Nem de longe essa é a maneira como eu queria começar minha semana, mas há coisas que não dá para adiar, e essa é uma delas.
Respiro fundo, me preparando mentalmente para o que está por vir, e saio do carro.
A governanta abre a porta antes que eu toque a campainha, me olha de cima a baixo com um sorriso sincero e me deixa passar após me abraçar.
— Eles estão na sala de jantar, senhor — informa, já voltando para a cozinha.
Vou direto para a sala de jantar e paro na entrada, olhando meus pais. Minha mãe com a xícara na mão, vestida como se já esperasse visita, embora não sejam nem oito da manhã.
Meu pai, que corta um pedaço de bacon, é o primeiro a me ver.
— Lucas — diz, franzindo as sobrancelhas para o relógio na parede. — Não deveria estar na empresa?
— Sim — respondo, me aproximando. — Mas antes precisava passar aqui.
Minha mãe me observa em silêncio, com aquele ar de quem sabia exatamente que esse momento ia chegar.
— Café? — Ela finalmente fala, com uma calma que não engana ninguém.
— Não, obrigado.
Meu pai aponta uma das cadeiras, mas permaneço em pé. Sentar pareceria uma visita, e isso definitivamente não é.
— O que a senhora disse ontem no jantar foi desrespeitoso — começo, sem rodeios. — Com todos que estavam à mesa. Não vou fingir que não foi.
Minha mãe ergue uma sobrancelha, mas não responde imediatamente. Só gira o copo de café entre os dedos, como se ponderasse cada palavra.
— Só fiz uma observação — diz, por fim.
— A senhora fez uma insinuação calculada na frente de toda a família — corrijo, mantendo o tom baixo. — E depois foi falar com a Ivy sozinha enquanto eu estava fora da mesa.
— Não vou me desculpar pelo que fiz — ela responde, levando a xícara à boca, tranquila. — Só tive uma simples conversa com ela, Lucas. Isso não é crime.
— Não foi uma conversa. Foi uma advertência cruel.
Meu pai se mexe levemente, mas não fala. Vai deixar minha mãe conduzir isso, como sempre.
— Falei o que precisava ser dito. Ela é quinze anos mais nova do que você — ela diz, como se explicasse o óbvio. — Não tem carreira, não tem base familiar, mal começou a vida. Você tem uma empresa, uma reputação, um filho.
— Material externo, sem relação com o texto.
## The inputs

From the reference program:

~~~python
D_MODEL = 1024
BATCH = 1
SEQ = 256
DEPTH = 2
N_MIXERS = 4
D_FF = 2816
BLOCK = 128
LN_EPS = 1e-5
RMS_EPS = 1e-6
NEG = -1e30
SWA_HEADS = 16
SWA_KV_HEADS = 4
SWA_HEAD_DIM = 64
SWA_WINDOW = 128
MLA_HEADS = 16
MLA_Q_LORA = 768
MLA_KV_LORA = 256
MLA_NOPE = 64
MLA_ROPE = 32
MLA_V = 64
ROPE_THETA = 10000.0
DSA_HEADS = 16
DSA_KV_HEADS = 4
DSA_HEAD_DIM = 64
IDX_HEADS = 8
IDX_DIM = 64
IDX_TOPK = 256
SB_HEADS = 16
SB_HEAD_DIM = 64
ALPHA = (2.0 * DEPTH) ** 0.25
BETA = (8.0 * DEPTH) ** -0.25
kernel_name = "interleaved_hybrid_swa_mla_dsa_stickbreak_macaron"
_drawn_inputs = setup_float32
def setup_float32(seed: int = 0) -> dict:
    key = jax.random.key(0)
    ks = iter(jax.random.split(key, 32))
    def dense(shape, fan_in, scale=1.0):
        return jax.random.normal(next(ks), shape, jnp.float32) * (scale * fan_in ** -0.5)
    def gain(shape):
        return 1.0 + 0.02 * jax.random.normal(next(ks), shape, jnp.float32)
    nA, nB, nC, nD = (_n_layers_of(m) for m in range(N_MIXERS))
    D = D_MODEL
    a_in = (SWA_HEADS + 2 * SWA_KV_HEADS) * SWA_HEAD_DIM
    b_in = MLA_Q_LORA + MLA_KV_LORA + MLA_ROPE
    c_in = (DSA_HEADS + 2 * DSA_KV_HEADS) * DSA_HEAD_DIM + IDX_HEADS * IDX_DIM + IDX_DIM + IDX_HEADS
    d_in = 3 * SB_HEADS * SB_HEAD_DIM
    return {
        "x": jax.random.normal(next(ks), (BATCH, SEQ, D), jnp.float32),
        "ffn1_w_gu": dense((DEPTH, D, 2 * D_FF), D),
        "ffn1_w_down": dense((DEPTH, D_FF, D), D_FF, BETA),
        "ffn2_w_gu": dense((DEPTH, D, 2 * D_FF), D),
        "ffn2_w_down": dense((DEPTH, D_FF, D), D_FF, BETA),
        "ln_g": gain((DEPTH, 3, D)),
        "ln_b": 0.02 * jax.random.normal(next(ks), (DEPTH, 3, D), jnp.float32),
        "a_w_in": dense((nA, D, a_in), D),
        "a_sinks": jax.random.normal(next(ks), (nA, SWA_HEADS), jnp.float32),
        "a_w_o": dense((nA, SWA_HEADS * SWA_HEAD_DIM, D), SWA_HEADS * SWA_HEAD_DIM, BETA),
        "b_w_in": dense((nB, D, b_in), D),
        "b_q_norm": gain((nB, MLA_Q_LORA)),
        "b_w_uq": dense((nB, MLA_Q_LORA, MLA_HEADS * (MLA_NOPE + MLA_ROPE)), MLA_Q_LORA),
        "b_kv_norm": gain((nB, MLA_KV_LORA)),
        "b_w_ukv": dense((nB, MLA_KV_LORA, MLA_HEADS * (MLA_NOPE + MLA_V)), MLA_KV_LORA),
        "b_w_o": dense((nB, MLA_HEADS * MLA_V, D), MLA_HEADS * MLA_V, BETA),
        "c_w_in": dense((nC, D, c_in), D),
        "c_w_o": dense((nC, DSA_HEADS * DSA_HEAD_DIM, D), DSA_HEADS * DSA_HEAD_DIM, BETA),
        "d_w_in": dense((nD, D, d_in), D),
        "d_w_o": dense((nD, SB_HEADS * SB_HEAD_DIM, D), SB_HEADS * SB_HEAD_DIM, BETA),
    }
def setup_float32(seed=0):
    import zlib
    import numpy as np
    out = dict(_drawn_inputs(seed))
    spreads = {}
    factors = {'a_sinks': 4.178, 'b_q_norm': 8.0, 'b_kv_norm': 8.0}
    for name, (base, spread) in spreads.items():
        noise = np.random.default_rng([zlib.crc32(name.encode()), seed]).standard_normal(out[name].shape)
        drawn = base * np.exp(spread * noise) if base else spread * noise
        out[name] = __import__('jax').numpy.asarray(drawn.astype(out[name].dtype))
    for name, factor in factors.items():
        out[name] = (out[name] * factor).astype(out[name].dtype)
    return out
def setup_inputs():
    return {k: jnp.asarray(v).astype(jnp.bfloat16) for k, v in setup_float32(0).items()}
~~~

Não fui cruel, fui realista.
— A senhora foi o que aprendeu a ser — respondo, fazendo uma pausa proposital. — Alguém que julga pessoas pelo que têm, não por quem são.
Diana pisca, mas não nega.
— Isso não é justo — diz, balançando a cabeça.
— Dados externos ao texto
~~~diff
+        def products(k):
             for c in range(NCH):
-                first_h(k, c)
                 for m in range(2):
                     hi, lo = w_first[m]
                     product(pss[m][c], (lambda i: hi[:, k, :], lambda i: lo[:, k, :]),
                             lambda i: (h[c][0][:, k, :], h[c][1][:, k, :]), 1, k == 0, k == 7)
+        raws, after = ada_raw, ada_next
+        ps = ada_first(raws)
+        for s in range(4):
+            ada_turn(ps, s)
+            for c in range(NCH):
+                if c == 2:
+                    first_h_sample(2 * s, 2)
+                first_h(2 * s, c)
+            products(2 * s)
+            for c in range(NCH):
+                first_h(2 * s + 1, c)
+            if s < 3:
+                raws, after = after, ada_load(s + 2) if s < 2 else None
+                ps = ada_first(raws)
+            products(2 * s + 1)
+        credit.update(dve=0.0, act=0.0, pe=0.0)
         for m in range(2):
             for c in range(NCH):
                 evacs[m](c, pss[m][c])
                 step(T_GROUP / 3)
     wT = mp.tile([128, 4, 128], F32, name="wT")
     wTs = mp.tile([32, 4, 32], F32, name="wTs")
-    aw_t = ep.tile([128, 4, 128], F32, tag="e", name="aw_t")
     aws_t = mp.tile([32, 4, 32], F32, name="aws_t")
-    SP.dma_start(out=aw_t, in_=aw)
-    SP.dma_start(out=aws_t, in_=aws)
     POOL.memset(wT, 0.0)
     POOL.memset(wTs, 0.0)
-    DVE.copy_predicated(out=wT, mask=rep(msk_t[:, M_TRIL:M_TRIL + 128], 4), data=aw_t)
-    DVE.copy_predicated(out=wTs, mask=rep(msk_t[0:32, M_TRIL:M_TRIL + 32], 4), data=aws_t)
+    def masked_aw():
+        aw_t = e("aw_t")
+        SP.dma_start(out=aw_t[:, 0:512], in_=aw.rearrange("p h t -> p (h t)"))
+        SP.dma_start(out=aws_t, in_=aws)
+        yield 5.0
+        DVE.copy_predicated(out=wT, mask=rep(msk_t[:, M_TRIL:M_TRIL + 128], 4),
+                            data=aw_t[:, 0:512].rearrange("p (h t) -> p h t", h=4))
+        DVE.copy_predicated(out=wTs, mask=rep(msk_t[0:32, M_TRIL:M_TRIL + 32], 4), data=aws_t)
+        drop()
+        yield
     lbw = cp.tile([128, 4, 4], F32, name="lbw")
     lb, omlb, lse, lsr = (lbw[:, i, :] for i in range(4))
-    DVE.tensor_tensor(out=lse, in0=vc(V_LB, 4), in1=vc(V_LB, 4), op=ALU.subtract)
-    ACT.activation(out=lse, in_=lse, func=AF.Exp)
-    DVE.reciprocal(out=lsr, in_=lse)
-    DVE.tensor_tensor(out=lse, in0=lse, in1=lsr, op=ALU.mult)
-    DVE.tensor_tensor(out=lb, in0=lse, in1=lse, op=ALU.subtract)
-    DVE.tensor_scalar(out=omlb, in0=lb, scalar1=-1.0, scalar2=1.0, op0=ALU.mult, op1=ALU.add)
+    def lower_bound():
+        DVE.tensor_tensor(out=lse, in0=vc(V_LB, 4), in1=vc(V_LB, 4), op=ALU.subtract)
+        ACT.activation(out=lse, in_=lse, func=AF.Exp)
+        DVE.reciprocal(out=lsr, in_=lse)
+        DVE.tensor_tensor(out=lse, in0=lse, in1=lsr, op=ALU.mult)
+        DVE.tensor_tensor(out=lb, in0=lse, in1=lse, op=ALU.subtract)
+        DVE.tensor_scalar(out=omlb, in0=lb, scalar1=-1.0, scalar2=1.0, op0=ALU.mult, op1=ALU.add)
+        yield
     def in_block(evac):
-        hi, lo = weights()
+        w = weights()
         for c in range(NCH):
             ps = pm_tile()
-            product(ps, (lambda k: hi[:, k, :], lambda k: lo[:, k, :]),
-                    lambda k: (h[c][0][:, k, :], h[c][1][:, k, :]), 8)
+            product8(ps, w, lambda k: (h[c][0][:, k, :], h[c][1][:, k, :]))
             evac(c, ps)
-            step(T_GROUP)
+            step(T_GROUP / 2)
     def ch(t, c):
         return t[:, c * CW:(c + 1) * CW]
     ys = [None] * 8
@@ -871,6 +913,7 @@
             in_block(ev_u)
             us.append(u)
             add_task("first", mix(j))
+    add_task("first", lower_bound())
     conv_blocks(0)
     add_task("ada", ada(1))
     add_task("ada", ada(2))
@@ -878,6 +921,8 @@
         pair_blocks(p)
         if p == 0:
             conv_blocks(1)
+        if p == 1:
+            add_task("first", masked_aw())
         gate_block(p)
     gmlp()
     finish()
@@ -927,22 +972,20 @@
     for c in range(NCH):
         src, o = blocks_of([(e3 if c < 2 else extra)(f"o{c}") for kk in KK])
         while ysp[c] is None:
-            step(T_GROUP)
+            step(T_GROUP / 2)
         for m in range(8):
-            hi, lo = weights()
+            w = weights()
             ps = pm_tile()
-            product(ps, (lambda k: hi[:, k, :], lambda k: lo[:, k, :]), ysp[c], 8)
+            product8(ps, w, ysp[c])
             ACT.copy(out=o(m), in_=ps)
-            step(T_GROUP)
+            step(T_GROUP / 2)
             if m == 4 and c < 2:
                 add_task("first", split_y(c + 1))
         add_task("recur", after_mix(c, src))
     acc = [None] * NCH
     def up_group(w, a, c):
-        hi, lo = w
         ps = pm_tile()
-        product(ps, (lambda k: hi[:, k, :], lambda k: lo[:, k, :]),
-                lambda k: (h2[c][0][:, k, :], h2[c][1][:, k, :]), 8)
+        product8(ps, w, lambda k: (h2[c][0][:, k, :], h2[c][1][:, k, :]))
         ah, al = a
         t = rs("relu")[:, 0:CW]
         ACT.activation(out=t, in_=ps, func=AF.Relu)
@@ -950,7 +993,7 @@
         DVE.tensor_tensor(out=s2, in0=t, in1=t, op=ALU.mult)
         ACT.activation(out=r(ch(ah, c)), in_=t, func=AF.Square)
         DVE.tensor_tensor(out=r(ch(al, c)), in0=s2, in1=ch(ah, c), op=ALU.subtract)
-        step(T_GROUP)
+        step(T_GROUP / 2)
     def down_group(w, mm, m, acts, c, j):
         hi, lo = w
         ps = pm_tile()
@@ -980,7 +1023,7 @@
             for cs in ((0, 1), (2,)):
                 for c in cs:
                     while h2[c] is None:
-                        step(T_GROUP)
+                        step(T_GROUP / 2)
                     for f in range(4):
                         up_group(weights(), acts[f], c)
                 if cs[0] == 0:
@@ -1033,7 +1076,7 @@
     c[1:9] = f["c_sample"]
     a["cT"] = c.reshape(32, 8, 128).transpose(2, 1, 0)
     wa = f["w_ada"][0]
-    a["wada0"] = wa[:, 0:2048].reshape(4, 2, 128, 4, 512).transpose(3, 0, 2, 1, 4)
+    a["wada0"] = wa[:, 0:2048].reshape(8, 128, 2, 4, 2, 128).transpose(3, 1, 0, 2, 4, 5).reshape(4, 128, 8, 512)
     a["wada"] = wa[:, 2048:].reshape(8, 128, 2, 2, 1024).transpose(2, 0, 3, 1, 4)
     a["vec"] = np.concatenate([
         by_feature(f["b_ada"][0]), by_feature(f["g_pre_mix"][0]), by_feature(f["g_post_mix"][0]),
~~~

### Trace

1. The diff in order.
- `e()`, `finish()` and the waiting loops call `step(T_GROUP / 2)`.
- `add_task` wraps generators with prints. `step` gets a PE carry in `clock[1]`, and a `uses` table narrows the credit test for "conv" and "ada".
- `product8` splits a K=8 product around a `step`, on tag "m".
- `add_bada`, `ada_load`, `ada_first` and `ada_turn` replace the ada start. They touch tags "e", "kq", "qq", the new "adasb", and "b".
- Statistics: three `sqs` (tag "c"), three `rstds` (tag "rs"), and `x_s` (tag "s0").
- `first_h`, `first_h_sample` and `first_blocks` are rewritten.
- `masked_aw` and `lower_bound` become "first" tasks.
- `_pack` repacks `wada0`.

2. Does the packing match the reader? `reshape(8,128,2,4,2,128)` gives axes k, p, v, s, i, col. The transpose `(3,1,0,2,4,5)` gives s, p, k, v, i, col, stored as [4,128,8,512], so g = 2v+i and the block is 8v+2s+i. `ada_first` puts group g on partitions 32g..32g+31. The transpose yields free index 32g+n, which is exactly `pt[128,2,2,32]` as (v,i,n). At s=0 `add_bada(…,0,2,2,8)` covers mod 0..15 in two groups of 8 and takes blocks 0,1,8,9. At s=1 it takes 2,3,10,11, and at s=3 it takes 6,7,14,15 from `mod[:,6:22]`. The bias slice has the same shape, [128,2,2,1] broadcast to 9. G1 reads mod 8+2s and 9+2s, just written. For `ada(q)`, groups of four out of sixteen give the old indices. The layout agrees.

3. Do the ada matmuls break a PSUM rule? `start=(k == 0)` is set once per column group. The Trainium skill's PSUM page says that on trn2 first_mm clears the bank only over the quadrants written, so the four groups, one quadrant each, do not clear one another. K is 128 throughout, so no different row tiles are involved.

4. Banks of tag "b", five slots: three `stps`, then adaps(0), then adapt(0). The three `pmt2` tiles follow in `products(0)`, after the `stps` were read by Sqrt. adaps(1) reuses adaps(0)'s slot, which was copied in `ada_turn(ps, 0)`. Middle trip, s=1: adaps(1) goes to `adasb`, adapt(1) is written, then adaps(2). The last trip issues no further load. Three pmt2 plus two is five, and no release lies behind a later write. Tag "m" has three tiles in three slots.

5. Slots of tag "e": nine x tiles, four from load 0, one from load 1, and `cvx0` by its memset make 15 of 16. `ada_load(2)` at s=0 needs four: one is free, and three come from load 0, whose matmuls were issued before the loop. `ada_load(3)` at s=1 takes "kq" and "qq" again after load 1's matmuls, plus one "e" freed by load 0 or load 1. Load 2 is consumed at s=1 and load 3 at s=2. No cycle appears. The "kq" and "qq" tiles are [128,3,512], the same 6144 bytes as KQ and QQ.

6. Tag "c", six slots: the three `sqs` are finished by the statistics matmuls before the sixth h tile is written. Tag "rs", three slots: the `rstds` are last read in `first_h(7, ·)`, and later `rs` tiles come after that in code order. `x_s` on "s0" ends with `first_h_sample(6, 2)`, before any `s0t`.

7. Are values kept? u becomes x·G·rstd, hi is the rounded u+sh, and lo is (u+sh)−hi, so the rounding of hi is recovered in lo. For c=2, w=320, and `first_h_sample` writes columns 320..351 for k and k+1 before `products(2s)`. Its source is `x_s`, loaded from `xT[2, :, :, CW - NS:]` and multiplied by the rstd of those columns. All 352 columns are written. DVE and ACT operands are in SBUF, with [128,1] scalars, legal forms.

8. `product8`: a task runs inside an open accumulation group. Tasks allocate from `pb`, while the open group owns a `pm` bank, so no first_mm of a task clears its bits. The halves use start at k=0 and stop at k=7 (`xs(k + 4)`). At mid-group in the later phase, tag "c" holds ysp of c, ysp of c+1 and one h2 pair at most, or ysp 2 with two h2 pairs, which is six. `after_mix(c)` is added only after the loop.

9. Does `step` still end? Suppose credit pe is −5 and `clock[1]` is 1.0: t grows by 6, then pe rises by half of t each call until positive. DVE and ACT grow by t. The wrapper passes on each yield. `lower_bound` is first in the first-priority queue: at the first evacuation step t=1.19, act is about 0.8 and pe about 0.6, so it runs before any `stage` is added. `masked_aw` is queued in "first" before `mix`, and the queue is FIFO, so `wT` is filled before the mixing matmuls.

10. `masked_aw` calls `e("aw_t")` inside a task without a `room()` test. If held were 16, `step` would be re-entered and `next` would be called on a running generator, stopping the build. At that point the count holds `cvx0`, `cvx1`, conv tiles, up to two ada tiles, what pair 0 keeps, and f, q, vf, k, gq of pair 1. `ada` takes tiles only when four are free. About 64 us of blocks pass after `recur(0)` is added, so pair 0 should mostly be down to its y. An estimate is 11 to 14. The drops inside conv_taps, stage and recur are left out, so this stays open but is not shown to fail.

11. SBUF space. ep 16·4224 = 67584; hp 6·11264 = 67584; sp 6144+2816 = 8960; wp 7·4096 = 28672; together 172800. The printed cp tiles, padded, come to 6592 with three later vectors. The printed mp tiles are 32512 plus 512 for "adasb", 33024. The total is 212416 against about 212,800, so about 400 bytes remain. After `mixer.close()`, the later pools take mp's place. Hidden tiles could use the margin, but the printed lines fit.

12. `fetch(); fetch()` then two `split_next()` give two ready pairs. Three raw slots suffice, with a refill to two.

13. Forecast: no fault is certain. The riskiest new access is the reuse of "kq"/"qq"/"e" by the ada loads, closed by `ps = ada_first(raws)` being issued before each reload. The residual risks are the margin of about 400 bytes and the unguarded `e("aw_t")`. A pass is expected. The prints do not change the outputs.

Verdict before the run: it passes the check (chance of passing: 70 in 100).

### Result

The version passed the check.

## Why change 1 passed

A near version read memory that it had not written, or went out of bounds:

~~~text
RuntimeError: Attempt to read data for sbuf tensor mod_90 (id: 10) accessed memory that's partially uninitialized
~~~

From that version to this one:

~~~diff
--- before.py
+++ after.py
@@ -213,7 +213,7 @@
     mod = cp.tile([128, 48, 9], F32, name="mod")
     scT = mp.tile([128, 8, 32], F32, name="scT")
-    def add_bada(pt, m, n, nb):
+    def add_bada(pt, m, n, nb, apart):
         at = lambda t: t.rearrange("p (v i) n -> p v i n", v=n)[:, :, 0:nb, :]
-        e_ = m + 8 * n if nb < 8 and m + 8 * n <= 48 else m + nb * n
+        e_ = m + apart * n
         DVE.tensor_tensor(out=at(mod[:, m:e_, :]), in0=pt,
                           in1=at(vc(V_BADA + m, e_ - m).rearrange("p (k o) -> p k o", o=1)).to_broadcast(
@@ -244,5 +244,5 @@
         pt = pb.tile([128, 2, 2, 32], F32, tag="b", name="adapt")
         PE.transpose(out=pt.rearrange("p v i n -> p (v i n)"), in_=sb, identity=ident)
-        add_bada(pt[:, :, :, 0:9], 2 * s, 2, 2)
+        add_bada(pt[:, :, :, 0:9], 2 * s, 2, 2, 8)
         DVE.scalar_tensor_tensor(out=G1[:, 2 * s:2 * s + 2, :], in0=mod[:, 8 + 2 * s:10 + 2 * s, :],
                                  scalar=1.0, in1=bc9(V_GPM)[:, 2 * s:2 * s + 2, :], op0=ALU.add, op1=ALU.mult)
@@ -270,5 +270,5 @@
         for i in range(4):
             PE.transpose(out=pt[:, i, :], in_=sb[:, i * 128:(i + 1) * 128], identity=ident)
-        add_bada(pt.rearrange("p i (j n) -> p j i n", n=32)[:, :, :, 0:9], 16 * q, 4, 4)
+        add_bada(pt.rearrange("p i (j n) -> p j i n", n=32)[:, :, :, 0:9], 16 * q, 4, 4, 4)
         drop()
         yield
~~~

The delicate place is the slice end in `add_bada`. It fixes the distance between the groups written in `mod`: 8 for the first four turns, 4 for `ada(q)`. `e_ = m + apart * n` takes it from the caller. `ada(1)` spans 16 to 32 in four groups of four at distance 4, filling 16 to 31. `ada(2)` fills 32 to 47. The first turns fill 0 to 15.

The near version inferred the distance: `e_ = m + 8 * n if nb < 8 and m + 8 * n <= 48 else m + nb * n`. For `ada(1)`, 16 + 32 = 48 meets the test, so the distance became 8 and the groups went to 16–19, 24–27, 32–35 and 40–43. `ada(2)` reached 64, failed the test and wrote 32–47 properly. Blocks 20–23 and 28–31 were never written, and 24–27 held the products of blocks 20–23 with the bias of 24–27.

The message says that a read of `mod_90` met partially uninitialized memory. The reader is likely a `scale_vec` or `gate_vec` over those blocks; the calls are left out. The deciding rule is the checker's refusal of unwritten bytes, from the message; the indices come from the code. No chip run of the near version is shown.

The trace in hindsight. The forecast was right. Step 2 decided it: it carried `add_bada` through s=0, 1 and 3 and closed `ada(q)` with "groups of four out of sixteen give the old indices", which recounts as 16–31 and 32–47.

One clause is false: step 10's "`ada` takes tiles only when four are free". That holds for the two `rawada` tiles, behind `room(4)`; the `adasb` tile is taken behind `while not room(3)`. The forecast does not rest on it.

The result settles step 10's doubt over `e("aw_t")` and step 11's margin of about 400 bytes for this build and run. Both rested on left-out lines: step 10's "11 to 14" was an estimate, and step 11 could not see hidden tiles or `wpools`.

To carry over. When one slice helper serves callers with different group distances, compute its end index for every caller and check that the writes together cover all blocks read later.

— Também não é justo o que a senhora fez com ela ontem.
O silêncio dura alguns segundos.
Meu pai olha para o prato à sua frente, como se os ovos mexidos fossem mais interessantes do que essa conversa, mas sei que está ouvindo cada palavra.
— Lucas — minha mãe começa novamente, se inclinando para frente. — Você se separou da Blair e, em poucas semanas, estava num leilão com a babá do Oliver. Como um casal. Você entende como isso parece?